The House of the Seven Gables by Nathaniel Hawthorne was first published in 1851 and I imagine that it might have been required reading for some American students in schools, and that can be a real off-putter. I know that I’ve read at least one blogger who hated it but I went from thinking – this is dragging a bit and not as good as The Scarlet Letter to deciding that actually I was enjoying it and I ended up thinking that it is better than The Scarlet Letter, despite the fact that it was nothing like I expected it to be. The Scarlet Letter is really a fairly straightforward and old tale but there’s a lot more to this one.
I’m drawn to books which feature houses, especially if the house has been written with as much character and presence as any of the human characters. The house in this book certainly has presence but not in a good way. It’s full of dry and wet rot, the roof is covered with moss and it even has weeds, or should I say – flowers in the wrong place – growing out of the front gable roof. It’s dark and depressing and an unhealthy place to be, and its owner is a scowling old lady who doesn’t want anything to do with anyone.
That’s not the sort of attitude to have if you want to start up a small business, poor Miss Hepzibah Pyncheon has sunk so low (by her estimation) that she is forced to open a cent shop in her front parlour. It’s not going to be a success as she really thinks that she’s above everyone else, she’s living in the past and remembering when her family was one to be reckoned with in the community. The Pyncheon family is much reduced in size and the only other family member still living in the neighbourhood is Judge Jaffrey Pyncheon, a wealthy, greedy man who wore out his poor wife in less than four years – “she got her death-blow in the honeymoon and never smiled again.”. Really the mind boggles!!
Hepzibah’s brother Clifford has just been released from prison where he has been for 30 years, convicted of a crime which he didn’t commit and it’s not long before Jaffrey begins to hound him for information on where some fabled family riches are secreted.

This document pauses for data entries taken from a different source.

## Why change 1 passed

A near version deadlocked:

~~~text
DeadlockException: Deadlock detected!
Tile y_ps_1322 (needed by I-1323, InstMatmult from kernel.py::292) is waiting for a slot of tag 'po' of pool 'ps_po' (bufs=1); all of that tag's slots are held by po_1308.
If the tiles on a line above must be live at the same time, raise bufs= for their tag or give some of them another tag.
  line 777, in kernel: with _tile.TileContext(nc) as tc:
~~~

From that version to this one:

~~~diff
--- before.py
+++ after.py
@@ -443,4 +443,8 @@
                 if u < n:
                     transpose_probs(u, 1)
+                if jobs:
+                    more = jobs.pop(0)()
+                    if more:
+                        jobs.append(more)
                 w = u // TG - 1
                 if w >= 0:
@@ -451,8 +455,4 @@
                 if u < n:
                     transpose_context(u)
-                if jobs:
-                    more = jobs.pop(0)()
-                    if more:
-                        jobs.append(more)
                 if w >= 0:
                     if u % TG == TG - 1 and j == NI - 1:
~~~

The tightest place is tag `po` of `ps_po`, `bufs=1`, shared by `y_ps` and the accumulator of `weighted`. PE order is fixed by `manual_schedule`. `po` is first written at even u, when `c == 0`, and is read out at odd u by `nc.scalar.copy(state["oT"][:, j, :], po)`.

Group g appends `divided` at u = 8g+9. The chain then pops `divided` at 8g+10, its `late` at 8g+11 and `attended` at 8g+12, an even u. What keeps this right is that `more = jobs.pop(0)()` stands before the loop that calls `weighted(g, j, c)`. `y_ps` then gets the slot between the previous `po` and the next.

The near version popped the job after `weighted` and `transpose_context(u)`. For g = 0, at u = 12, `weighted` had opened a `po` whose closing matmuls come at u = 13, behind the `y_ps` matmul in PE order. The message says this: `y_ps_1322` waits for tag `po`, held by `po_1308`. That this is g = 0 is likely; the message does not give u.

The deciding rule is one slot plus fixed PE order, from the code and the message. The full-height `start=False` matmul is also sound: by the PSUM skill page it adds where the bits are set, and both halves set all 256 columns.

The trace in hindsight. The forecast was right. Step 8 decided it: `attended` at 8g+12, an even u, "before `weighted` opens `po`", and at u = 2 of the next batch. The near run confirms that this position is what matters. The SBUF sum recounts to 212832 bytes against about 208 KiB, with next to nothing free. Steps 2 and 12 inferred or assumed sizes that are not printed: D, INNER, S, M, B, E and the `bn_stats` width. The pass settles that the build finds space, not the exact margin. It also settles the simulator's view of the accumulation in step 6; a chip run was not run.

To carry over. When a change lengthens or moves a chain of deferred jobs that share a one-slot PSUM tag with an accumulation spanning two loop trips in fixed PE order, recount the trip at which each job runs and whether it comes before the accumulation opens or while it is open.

The whole book is lifted by the arrival of Phoebe, a young cousin who luckily has none of the Pyncheon family characteristics, she’s a sunny, happy soul and quickly becomes popular in the neighbourhood, helping to make the shop successful and there’s romance in the air too.
I enjoyed this one and I think I might even reread it sometime in the distant future, when I can concentrate on it more and don’t have builders clambering around in my own house. The setting is of course Massachusetts.
You can see images here of the original house with seven gables in Salem, MA and read about it here. I’d love to visit it but it’s just too far for me to contemplate the journey.